Sollten Sie Fragen zu einem der angesprochenen Themen haben stehen wir Ihnen gerne zur Verfügung! [Kontakt ]

1.    Kirchensteuer bei privaten Kapitalerträgen ab dem Kalenderjahr 2009
2.    Gesetz zur Modernisierung des GmbH-Rechts und zur Bekämpfung von Missbräuchen (MoMiG) verabschiedet
3.    Ausbildungsbonus eingeführt
4.    Kontoauszüge als Rechnungen
5.    Rückstellungen für betriebliche Mehrsteuern aufgrund einer Steuerfahndungsprüfung
6.    Sozialversicherungsbeiträge
 
 

1. Kirchensteuer bei privaten Kapitalerträgen ab dem Kalenderjahr 2009

[ID:20081001]

Die Steuerpflicht von Kapitalerträgen wird ab dem Kalenderjahr 2009 durch die 25 %-ige Kapitalertragsteuer abgegolten. Um sicherzustellen, dass auch weiterhin Kirchensteuer auf Kapitalerträge anfällt, gelten ab dem Kalenderjahr 2009 insoweit neue Regelungen.

Die Kreditinstitute und andere Schuldner der Kapitalerträge behalten Kirchensteuer auf Kapitalerträge ein und führen diese über die Finanzämter an die Kirchen ab. Da die im Abzugswege erhobene Kirchensteuer nicht mehr (wie die übrige Kirchensteuer) als Sonderausgaben abgezogen werden kann, vermindert sich als Ausgleich der Kapitalertragsteuersatz von 25 % auf 24,45 % (24,51 %). Von der sich so ergebenden Kapitalertragsteuer wird die Kirchensteuer ermittelt und ebenfalls neben dem Solidaritätszuschlag von den Kapitalerträgen einbehalten.

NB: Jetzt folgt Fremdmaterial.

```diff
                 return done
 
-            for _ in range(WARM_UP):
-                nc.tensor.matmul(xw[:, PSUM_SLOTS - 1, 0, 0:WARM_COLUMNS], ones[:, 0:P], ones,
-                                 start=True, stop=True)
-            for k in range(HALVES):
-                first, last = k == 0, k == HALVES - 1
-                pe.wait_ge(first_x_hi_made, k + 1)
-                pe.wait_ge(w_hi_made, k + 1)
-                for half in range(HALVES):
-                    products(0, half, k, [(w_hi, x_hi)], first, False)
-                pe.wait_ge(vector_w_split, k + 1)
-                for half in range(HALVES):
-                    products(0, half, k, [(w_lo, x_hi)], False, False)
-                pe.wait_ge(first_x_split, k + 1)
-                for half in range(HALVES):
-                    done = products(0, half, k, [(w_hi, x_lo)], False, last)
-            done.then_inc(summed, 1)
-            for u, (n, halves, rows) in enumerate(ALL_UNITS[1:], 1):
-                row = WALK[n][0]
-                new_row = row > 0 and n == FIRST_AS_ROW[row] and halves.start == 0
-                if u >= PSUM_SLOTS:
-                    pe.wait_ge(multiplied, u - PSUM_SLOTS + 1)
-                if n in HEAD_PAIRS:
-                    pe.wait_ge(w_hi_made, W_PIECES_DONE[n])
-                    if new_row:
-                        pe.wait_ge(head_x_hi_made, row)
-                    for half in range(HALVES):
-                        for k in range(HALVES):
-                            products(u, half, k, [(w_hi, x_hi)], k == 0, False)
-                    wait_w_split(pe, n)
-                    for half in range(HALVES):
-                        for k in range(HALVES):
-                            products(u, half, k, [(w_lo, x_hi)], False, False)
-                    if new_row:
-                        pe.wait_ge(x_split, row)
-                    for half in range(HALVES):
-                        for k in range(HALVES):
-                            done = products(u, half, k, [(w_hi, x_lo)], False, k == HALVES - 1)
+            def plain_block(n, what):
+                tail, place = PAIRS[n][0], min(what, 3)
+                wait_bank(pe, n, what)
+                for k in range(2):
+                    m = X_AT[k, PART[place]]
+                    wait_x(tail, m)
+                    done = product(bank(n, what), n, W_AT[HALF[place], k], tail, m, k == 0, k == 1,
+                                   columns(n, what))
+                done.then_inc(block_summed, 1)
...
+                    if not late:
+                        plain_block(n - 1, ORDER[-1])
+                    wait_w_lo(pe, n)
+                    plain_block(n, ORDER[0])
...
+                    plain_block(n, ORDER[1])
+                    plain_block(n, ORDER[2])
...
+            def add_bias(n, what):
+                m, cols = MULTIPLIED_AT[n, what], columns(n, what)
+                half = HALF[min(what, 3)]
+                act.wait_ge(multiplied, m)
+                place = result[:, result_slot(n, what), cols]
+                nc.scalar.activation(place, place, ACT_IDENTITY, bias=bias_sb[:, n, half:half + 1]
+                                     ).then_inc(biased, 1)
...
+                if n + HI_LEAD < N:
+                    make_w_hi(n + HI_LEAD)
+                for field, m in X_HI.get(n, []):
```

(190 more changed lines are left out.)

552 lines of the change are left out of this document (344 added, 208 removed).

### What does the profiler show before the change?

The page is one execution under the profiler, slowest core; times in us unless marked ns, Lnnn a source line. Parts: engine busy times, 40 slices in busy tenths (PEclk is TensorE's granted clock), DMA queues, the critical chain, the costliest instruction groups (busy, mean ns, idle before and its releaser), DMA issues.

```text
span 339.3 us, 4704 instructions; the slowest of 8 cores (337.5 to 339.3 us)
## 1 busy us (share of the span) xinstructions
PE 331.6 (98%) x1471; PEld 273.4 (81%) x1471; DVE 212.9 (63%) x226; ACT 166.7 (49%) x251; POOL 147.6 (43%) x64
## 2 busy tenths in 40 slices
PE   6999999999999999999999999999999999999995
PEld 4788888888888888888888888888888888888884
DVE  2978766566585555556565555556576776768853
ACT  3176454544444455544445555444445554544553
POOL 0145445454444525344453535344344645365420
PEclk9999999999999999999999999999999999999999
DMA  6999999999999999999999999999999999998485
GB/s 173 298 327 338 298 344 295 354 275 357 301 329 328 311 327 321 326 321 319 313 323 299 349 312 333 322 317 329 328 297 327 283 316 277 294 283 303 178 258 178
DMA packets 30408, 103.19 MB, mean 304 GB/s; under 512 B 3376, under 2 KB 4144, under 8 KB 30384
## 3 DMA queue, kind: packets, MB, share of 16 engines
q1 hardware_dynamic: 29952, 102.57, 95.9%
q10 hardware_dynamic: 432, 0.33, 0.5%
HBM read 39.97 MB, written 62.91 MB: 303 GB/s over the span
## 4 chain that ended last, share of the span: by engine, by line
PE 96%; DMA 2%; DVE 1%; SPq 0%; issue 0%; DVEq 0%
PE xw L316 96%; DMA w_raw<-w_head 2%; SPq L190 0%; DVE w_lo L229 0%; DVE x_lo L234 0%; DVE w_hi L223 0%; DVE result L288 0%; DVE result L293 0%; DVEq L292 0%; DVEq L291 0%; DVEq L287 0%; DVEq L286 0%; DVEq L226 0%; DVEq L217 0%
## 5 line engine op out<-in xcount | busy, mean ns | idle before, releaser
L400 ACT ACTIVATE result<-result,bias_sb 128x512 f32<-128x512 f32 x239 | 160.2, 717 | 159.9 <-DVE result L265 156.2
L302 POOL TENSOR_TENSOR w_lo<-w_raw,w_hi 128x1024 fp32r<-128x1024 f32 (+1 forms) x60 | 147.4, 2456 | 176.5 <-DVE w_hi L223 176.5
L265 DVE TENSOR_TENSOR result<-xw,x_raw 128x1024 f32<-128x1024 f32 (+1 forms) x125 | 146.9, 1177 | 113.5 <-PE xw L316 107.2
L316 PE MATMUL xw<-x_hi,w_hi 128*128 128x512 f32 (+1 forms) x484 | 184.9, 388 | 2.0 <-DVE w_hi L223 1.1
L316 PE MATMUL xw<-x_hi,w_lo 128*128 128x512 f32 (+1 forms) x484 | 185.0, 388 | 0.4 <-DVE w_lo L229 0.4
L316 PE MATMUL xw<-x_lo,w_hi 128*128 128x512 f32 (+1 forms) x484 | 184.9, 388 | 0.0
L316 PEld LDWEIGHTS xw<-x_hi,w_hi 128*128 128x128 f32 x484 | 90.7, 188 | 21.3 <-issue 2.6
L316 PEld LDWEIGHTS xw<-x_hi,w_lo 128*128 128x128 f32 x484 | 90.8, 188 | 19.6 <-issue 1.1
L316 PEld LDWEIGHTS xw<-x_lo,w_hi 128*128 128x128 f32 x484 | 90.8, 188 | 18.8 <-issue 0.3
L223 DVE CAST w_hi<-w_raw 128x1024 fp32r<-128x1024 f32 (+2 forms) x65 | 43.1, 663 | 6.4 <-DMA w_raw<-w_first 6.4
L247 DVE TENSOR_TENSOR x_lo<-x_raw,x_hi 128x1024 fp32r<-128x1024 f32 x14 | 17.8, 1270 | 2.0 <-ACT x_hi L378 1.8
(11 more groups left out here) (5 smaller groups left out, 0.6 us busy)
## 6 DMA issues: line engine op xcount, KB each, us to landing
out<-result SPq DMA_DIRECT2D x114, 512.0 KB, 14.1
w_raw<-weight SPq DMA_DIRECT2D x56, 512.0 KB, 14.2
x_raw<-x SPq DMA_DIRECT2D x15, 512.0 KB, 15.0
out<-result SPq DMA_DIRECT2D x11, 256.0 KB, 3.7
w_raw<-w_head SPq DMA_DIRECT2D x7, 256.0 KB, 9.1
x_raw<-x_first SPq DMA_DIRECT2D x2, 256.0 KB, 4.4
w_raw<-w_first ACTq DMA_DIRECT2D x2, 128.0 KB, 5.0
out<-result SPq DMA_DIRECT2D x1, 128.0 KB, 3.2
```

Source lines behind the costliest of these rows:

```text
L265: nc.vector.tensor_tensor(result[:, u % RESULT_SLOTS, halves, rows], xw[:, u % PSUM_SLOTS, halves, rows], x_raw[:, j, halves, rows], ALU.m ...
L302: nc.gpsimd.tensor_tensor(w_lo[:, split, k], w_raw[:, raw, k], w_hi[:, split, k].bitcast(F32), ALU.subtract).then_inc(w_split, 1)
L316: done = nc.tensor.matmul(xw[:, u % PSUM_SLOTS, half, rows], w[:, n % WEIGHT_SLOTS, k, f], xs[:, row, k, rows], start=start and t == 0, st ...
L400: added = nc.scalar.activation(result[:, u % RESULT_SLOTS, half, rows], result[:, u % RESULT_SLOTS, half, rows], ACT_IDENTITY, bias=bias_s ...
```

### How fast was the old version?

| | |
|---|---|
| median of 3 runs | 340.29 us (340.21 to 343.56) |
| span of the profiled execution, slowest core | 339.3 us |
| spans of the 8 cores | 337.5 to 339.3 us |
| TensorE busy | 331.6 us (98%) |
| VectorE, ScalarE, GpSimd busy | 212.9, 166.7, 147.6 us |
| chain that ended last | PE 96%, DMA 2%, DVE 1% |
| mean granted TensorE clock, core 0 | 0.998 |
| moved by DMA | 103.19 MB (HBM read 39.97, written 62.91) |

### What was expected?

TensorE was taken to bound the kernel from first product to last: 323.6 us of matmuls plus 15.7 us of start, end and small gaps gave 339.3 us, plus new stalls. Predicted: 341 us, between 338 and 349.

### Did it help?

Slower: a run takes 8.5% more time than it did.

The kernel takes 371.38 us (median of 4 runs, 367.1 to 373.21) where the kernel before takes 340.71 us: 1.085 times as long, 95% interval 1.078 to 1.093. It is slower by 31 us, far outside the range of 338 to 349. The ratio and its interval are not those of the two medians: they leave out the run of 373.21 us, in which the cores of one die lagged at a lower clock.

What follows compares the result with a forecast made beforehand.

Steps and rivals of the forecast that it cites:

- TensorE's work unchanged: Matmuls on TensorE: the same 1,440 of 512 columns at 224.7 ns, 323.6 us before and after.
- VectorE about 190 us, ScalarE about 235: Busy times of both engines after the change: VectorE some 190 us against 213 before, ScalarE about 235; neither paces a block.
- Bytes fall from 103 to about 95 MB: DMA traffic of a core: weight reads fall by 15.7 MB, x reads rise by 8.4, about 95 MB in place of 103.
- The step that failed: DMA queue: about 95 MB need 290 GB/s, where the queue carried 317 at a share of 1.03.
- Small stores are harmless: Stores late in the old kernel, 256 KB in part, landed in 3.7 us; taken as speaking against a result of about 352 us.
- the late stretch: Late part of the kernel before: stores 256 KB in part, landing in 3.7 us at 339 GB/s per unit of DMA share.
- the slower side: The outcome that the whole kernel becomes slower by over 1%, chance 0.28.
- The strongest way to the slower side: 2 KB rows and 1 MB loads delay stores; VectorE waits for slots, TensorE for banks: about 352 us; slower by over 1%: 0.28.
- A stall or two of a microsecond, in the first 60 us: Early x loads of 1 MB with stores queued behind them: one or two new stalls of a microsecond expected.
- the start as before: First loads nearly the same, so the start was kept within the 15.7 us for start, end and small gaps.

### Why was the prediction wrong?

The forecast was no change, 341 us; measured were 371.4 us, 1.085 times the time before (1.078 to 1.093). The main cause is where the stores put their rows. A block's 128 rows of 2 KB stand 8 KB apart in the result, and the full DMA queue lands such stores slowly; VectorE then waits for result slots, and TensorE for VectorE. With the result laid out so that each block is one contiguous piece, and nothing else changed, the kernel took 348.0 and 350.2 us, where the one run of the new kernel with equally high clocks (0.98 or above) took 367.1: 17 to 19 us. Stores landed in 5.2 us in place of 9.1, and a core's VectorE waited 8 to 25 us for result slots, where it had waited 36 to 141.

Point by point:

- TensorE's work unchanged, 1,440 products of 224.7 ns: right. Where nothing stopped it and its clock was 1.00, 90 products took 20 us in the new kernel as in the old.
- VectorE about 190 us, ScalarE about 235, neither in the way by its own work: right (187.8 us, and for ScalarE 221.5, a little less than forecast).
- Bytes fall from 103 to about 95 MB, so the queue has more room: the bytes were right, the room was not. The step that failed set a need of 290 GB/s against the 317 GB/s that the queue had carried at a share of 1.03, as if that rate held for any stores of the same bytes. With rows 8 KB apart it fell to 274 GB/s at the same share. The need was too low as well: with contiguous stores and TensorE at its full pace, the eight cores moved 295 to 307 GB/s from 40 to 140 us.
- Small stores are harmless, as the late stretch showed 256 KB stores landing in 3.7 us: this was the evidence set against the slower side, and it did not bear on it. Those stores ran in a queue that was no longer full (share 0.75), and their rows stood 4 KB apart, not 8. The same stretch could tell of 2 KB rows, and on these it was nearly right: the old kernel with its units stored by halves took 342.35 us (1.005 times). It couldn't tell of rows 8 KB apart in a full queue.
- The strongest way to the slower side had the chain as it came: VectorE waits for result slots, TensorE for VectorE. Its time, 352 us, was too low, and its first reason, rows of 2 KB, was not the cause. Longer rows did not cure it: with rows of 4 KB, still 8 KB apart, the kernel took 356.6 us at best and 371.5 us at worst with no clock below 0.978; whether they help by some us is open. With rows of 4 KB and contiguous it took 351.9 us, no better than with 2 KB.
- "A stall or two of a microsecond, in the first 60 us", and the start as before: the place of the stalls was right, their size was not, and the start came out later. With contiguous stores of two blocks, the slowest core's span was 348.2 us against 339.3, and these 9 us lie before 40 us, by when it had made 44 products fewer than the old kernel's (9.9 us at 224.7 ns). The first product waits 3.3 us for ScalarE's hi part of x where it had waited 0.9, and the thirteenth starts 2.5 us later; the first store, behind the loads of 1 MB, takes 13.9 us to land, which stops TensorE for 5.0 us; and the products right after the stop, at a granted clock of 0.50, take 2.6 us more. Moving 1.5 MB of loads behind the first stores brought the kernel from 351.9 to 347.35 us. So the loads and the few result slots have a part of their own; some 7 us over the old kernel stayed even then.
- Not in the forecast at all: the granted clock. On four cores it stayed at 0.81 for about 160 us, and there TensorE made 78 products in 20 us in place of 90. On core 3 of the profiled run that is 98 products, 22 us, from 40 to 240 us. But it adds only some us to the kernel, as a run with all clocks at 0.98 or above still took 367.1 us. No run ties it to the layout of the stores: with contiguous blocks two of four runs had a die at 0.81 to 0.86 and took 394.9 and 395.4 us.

Voraussetzung ist, dass dieses Verfahren bei der Stelle, die die Kapitalerträge auszahlt, unter Angabe der Religionszugehörigkeit schriftlich beantragt wird. Bei gemeinsamen Konten von Ehegatten, die nicht der gleichen Kirchen angehören oder nicht beide kirchensteuerpflichtig sind, ist zusätzlich anzugeben, in welchem Verhältnis die Kapitalerträge den Ehegatten zustehen, damit die Ermittlung der Kirchensteuer und die Zuordnung zu den Kirchen zutreffend erfolgen kann.

Sofern kein entsprechender Antrag auf Berücksichtigung der Kirchensteuer durch Steuerabzug gestellt wird, wird die auf Kapitalerträge entfallende Kirchensteuer später im Rahmen einer Veranlagung zur Kirchensteuer vom Finanzamt erhoben. Dabei sind die einbehaltenen Kapitalertragsteuerbeträge unter Vorlage entsprechender Bescheinigungen anzugeben. Es erfolgt nur eine Nacherhebung der Kirchensteuer und zwar auf Grundlage des geminderten Kapitalertragsteuersatzes von 24,45 %, bzw. 24, 51 %. Die tatsächlich im Wege des Steuerabzugs mit 25 % einbehaltene Kapitalertragsteuer ändert sich dadurch nicht.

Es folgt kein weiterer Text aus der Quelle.